Затем вектор экспрессии трансформировали в бактериальную хозяйскую клетку Lactobacillus, такую как L. Acidophilus. Трансформированные клетки отбирали проверкой на селектируемый маркер, найденный в пределах последовательности вектора, а секрецию пептида можно было проверить методом Вестерн-блоттинга или гель-электрофореза пептидов, присутствующих в ростовой среде, или другими стандартными методами. Трансформированные колонии бактерий собирали и использовали для создания широкомасштабной культуры генетически измененнных бактерий. Культуру генетически измененных бактерий, экспрессирующих желаемый пептид, подращивали, и по меньшей мере часть этой культуры вводили в пищеварительный канал, вагину, трахею или другие области организма хозяина, в которых бактерии могли размножаться. По желанию, бактериальные культуры могут быть обработаны различными способами для удовлетворения дополнительных внутренних потребностей хозяина. Эти способы обработки включают в себя лиофилизацию или другие способы сохранения бактерий, в дополнение к комбинированию бактерии с агентами-носителями, такими как растворы, растворители, дисперсионные среды, задерживающие агенты, эмульсии и т.п. Использование таких агентов для приготовления добавок хорошо известно в данной области. Например, бактерии можно использовать для получения культуры молочных продуктов или других пищевых продуктов для потребления человеком, таким образом, чтобы организм, экспрессирующий пептид, колонизировал кишечник организма хозяина. Некоторые различные способы внедрения молочнокислых бактерий в пищевые продукты, такие как йогурт, кимчи, сыр и масло, раскрыты в Патенте США № 6036952, выданном на имя Oh, который включен здесь посредством ссылки во всей ее полноте. При любом способе введения бактерий модифицированный организм бактерий будет колонизировать кишечник, и будет происходить презентация и/или абсорбция пептидов согласно изобретению через слизистую оболочку кишечника.
ПРИМЕР 2
Доставка пептидов посредством генетически измененной формы бактерий Bacillus subtilis
Представленное ниже является другим способом доставки пептидов согласно изобретению в организм хозяина, как описано выше. Последовательность ДНК, кодирующая один из пептидов, перечисленных в таблице А выше, синтезировали химическим способом, и эту последовательность ДНК включали в вектор экспрессии посредством техники генной инженерии, причем все используемые технические приемы известны в данной области. Выбирали вектор экспрессии, включающий в себя "челночный" вектор, такой как pTZ18R (Pharmacia, Piscataway, NJ), способный к размножению и в Е.Coli, и в B.Subtilis и содержащий ген, резистентный к антибиотику, для отбора колоний трансформированных бактерий. Этот вектор может содержать конститутивную промоторную активность в B. Subtilis, такую как промотор, полученный из гена Sac B из B. Subtilis, так же, как и нуклеотидная последовательность, кодирующая сигнальный пептид, активный в B. Subtilis, который направляет эффективный экспорт экспрессируемых гетерологичных белков из бактериальных клеток. Пример такого вектора описан в Патенте США № 6268169, Fahnestock, который включен в настоящее описание путем ссылки во всей его полноте. Коротко, как детализировано выше, ДНК, кодирующая пептид согласно изобретению, будет синтезироваться с сайтами рестрикционных энзимов и/или другими последовательностями для облегчения клонирования ДНК путем технологий, известных специалистам в данной области. После трансформации в E. Coli, посева, отбора и размножения плазмид для создания плазмидной биомассы плазмиду затем трансформировали в B. Subtilis, и трансформанты отбирали по их резистенции к антибиотику в посевной среде.

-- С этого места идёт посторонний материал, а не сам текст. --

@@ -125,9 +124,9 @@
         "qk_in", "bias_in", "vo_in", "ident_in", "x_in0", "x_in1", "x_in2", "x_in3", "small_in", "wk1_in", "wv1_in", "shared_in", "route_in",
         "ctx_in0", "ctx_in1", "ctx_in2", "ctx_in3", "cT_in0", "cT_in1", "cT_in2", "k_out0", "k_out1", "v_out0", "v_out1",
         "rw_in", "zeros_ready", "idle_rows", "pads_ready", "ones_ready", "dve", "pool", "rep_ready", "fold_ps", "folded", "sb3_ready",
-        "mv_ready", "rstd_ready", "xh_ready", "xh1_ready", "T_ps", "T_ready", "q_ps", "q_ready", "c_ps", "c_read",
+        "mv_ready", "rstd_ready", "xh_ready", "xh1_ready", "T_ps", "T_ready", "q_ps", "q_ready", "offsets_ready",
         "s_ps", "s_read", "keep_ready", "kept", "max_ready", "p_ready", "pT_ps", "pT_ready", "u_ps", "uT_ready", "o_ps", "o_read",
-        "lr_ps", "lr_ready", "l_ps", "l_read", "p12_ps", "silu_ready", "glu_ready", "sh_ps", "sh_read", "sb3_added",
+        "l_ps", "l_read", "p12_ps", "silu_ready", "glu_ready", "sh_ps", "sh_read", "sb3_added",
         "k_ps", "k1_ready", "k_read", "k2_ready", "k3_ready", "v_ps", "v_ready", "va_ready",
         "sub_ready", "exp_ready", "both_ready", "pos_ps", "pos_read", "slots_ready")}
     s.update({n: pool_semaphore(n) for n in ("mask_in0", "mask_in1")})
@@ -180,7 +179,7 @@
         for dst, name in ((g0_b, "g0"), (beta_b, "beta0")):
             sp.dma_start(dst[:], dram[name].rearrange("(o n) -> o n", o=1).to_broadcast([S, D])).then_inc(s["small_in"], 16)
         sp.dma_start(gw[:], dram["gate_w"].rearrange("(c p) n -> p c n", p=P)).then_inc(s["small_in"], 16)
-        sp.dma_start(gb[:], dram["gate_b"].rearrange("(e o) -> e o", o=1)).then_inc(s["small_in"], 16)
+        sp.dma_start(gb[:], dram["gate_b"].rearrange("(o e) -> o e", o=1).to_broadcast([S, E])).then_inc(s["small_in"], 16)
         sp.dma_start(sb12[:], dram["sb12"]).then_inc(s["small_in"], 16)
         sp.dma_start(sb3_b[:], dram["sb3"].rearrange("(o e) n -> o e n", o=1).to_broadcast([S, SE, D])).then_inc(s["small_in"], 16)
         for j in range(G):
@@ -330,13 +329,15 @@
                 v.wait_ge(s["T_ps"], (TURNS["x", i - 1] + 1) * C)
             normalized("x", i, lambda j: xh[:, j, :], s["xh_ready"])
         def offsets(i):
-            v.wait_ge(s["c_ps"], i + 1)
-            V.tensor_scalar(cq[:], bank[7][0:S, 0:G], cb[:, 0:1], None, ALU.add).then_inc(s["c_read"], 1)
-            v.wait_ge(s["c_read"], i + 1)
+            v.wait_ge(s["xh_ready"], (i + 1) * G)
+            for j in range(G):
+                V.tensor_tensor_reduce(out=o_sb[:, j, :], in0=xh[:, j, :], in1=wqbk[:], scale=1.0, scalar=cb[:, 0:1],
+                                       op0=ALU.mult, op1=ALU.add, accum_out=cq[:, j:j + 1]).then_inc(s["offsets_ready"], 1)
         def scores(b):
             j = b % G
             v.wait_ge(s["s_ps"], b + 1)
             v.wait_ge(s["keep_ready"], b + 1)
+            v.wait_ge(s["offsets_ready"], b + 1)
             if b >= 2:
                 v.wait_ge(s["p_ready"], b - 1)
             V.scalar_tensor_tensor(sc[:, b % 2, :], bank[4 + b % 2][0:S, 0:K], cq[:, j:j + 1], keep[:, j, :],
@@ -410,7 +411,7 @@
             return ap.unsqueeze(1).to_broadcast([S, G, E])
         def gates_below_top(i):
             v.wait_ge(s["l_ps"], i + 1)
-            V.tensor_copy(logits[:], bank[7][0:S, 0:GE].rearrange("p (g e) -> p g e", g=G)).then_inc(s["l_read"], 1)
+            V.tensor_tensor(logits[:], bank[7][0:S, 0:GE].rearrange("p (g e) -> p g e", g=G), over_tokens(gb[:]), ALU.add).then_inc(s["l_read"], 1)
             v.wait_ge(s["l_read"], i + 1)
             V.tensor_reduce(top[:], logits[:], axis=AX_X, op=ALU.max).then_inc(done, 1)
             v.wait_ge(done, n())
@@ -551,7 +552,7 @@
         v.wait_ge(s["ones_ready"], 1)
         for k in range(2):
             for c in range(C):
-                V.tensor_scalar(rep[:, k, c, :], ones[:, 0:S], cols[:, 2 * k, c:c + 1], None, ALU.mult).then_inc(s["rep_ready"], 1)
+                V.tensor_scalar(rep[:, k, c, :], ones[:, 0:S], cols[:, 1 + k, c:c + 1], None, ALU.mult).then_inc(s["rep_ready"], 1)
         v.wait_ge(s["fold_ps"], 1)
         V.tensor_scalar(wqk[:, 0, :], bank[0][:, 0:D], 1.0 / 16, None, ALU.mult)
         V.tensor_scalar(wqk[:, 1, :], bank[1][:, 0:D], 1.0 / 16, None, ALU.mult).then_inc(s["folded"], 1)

Выработку пептида и его секрецию из генетически модифицированного B.subtilis проверяли, используя технические приемы, известные специалистам в данной области, такие как радиоактивное мечение пептидов для авторадиографического определения после SDS-PAGE-анализа или Вестерн-блоттинга.
Культуру генетически модифицированных бактерий выращивали, и по меньшей мере часть ее вводили в пищеварительный канал, вагину, трахею или другие области организма хозяина, в которых бактерия сможет размножаться.
ПРИМЕР 3
Доставка пептидов посредством генетически модифицированных дрожжей Saccharomyces
Представленное ниже является другим способом доставки пептидов согласно изобретению в организм хозяина, как описано выше. Последовательность ДНК, кодирующая один из пептидов, перечисленных в таблице А выше, синтезировали химическим способом, и эту последовательность ДНК включали в вектор экспрессии посредством техники генной инженерии, причем все используемые технические приемы известны в данной области. Выбранный вектор экспрессии включает в себя устойчиво поддерживаемый вектор экспрессии дрожжевого белка, включающий в себя конститутивный дрожжевой промотор, такой как pADH1, сайты для репликации вектора как в дрожжах, так и в E.Coli, ген или гены, которые придают прототрофам свойства ауксотрофных дрожжевых мутантов в целях селекции, множественный клонирующий сайт (MKS) и, если необходимо, последовательности, которые кодируют сигнальный пептид. Векторы, такие как данный, коммерчески доступны и известны в данной области или могут быть быстро получены с использованием стандартной технологии. После включения синтезированной ДНК в дрожжевой вектор, трансформации в E. Coli, посева трансформированной E. Coli на селективной среде, селекции трансформированной бактериальной колонии и получения плазмидной ДНК из растущей культуры бактерий указанной колонии, вектор трансформировали в Saccharomyces cerevisiae при помощи хорошо известных технических приемов, таких как трансформация в ацетате лития или электропорация. Штамм Saccharomyces cerevisiae, выбранный для трансформации, является мутантным ауксотрофным штаммом, которому требуется наличие гена на плазмиде, чтобы расти на минимальной посевной среде. Колонии трансформированных дрожжей выделяли путем посева дрожжей в среде, дефицитной в отношении того продукта, ген которого предусмотрен в векторе. Только те дрожжи, которые включили вектор и его селективный ген и стали экспрессировать продукт указанного гена, могут образовывать колонии в минимальной среде. Проверить секрецию пептида можно посредством Вестерн-блоттинга, гель электрофореза пептидов, присутствующих в среде роста, или другими стандартными методиками.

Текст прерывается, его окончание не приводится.